Although reasonable minds may disagree about a single right way to view the world — feelings or facts? — legal doctrine can coalesce around a third option: neither. Recently, in United States v. Johnlouis,2 the Fifth Circuit established a new “law enforcement functions” test for determining whether potential government action falls within the ambit of the Fourth Amendment.3 But while the Johnlouis court put forth a fact-based test for determining what a government actor is, it focused primarily on an analysis of mental state and motives.4 Lower courts would be remiss to readily adopt this hybrid of objective form and subjective substance, and the Fifth Circuit’s narrow holding will not prevent unpredictable and inequitable Fourth Amendment outcomes.
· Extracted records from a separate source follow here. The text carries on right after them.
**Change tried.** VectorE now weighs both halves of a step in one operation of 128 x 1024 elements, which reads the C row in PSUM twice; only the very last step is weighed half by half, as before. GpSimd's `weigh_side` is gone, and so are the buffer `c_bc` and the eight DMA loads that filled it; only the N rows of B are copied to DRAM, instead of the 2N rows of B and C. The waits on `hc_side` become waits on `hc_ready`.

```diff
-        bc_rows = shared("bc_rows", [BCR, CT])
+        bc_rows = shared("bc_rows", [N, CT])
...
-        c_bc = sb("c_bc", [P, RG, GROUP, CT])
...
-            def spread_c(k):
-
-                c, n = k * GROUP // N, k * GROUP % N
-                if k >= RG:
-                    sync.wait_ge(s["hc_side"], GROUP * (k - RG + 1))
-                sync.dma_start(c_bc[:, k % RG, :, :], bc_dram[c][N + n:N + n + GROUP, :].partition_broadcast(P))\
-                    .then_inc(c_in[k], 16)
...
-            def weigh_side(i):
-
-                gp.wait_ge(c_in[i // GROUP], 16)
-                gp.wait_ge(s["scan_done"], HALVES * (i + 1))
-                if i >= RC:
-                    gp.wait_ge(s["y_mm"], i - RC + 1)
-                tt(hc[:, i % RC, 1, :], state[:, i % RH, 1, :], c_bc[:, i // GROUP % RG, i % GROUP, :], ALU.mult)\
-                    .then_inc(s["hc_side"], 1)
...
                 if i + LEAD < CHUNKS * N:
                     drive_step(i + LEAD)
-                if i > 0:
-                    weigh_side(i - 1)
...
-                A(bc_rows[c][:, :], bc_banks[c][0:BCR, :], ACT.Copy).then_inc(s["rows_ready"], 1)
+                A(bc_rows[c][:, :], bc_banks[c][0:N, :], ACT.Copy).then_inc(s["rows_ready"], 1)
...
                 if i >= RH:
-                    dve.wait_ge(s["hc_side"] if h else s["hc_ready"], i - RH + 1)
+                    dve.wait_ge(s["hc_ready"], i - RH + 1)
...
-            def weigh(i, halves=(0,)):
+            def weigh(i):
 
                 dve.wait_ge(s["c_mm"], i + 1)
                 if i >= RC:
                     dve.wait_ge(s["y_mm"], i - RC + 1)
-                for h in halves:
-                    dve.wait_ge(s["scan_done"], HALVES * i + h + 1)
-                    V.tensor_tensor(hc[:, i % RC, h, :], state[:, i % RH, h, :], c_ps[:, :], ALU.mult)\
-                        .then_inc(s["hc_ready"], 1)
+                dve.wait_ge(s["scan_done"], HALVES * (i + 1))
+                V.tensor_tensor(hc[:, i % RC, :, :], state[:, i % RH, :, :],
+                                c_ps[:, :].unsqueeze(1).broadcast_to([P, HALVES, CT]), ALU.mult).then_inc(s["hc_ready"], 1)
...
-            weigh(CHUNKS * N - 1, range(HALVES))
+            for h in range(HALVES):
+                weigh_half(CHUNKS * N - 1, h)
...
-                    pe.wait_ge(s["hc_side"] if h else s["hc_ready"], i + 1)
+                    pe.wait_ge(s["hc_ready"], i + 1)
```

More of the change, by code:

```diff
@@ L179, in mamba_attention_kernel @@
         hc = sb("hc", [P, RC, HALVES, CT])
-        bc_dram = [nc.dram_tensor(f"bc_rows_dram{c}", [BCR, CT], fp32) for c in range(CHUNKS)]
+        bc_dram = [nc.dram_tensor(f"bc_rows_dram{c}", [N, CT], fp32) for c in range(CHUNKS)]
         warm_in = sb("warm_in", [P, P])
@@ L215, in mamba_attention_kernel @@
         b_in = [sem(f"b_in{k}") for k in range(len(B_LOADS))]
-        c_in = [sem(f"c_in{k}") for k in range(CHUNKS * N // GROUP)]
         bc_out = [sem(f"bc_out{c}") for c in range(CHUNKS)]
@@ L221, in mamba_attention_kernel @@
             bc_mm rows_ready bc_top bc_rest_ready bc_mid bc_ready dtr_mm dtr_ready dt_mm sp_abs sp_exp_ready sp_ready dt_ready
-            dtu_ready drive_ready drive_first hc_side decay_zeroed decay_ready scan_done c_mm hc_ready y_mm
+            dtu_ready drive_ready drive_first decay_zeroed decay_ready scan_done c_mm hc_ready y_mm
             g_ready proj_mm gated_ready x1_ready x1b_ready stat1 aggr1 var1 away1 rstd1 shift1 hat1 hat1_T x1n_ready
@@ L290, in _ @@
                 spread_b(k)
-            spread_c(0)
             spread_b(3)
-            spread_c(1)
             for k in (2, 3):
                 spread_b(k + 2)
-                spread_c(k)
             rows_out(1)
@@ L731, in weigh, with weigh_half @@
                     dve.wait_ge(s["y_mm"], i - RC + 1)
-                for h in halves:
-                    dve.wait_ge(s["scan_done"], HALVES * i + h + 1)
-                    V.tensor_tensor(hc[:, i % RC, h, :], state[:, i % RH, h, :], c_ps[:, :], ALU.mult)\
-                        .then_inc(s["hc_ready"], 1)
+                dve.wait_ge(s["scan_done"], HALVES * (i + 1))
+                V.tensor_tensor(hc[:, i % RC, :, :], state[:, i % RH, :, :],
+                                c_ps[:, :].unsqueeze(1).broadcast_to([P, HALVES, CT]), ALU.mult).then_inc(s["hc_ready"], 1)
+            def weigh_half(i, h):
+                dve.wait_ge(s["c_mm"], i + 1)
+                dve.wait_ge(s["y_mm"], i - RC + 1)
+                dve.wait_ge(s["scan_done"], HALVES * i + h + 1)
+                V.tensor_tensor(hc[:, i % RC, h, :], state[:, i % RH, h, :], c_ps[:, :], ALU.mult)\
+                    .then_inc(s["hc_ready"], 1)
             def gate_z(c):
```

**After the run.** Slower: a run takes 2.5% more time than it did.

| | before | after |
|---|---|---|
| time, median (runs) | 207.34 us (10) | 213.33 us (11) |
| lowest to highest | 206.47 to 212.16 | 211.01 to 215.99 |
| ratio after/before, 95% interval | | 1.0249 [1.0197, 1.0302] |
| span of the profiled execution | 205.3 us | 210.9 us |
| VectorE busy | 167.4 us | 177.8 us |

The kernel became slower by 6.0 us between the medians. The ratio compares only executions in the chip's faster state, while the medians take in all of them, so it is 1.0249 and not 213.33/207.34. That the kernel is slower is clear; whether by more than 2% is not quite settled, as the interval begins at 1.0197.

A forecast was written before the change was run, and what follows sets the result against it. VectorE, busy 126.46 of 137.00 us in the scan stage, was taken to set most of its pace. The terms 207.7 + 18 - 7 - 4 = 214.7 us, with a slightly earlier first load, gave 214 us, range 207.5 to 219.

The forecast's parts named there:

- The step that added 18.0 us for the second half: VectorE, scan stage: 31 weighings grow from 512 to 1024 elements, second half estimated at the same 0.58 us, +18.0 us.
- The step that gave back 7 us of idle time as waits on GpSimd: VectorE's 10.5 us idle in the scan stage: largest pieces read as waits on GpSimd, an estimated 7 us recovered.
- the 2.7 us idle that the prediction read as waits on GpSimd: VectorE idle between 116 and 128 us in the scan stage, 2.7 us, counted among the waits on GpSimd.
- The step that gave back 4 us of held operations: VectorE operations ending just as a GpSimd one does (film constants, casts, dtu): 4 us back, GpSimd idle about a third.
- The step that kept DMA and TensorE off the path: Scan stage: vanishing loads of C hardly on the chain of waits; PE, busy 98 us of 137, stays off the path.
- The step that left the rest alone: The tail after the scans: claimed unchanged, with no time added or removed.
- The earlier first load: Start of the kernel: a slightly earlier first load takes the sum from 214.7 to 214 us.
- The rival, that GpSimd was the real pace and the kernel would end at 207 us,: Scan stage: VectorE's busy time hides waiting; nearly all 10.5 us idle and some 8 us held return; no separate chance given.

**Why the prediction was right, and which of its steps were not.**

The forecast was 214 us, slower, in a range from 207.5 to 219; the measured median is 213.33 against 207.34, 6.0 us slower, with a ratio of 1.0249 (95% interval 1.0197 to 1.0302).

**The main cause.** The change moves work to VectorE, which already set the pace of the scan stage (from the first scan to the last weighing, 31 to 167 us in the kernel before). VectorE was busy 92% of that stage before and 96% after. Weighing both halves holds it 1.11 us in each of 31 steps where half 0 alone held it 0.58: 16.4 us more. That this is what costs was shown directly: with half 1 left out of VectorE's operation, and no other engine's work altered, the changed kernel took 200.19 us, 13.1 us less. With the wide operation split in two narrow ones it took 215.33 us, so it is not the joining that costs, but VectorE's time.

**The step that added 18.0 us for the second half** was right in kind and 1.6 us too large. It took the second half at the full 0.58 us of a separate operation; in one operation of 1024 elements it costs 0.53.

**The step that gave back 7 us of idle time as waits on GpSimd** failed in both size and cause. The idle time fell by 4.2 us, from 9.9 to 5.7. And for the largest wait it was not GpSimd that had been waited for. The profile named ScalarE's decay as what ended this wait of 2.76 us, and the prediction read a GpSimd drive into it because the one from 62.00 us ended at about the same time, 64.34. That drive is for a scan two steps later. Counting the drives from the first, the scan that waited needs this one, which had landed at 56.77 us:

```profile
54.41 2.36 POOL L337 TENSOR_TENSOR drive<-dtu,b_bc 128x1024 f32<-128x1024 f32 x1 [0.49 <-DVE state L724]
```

On November 3, 2017, United States Postal Service (USPS) letter carrier Jasia Girard picked up a package in Louisiana intended for delivery to Alfonzo Johnlouis.5 In her testimony, Girard claimed her thumb went through a preexisting “hole” in the side of the package,6 through which she felt a plastic bag with little balls of what she thought might be marijuana.7 Peering inside a “previously torn” flap of the package, she saw “hard white rock[s].”8 Girard then decided she would not deliver the package because she felt morally uncomfortable “leaving it ‘with all those kids around there,’” especially after her past experience with a young relative’s methamphetamine addiction.9 She took the package to the apartment’s property manager, warning her about the suspicious material.10 The manager called the police, and officers found eighteen pounds of methamphetamine.11

Johnlouis was indicted on two counts — (1) conspiracy to distribute and to possess with intent to distribute methamphetamine, and (2) attempted possession of a controlled substance with intent to distribute.12 Johnlouis moved to suppress the narcotics evidence on a Fourth Amendment–based theory that Girard’s thumb slipping through the package’s hole had initiated an illegal search.13 The U.S. District Court for the Western District of Louisiana denied Johnlouis’s motion on the ground that Girard was not a government actor to whom the Fourth Amendment applied.14 The district court first underscored that “despite her position as a USPS letter carrier, Girard did not carry out law enforcement action within the meaning of the Fourth Amendment.”15 The court added that even if Girard did carry out law enforcement action, her actions had not risen to the level of misconduct warranting application of the exclusionary rule,16 an objective-reasonableness test used to “forbid[] the use of improperly obtained evidence at trial.”17

Ultimately, Johnlouis pled guilty to the conspiracy count, and the court dismissed the attempt count pursuant to his plea agreement.18 The district court sentenced him to ten years of imprisonment and five years of supervised release.19 Johnlouis then appealed the denial of his motion to suppress to the U.S. Court of Appeals for the Fifth Circuit.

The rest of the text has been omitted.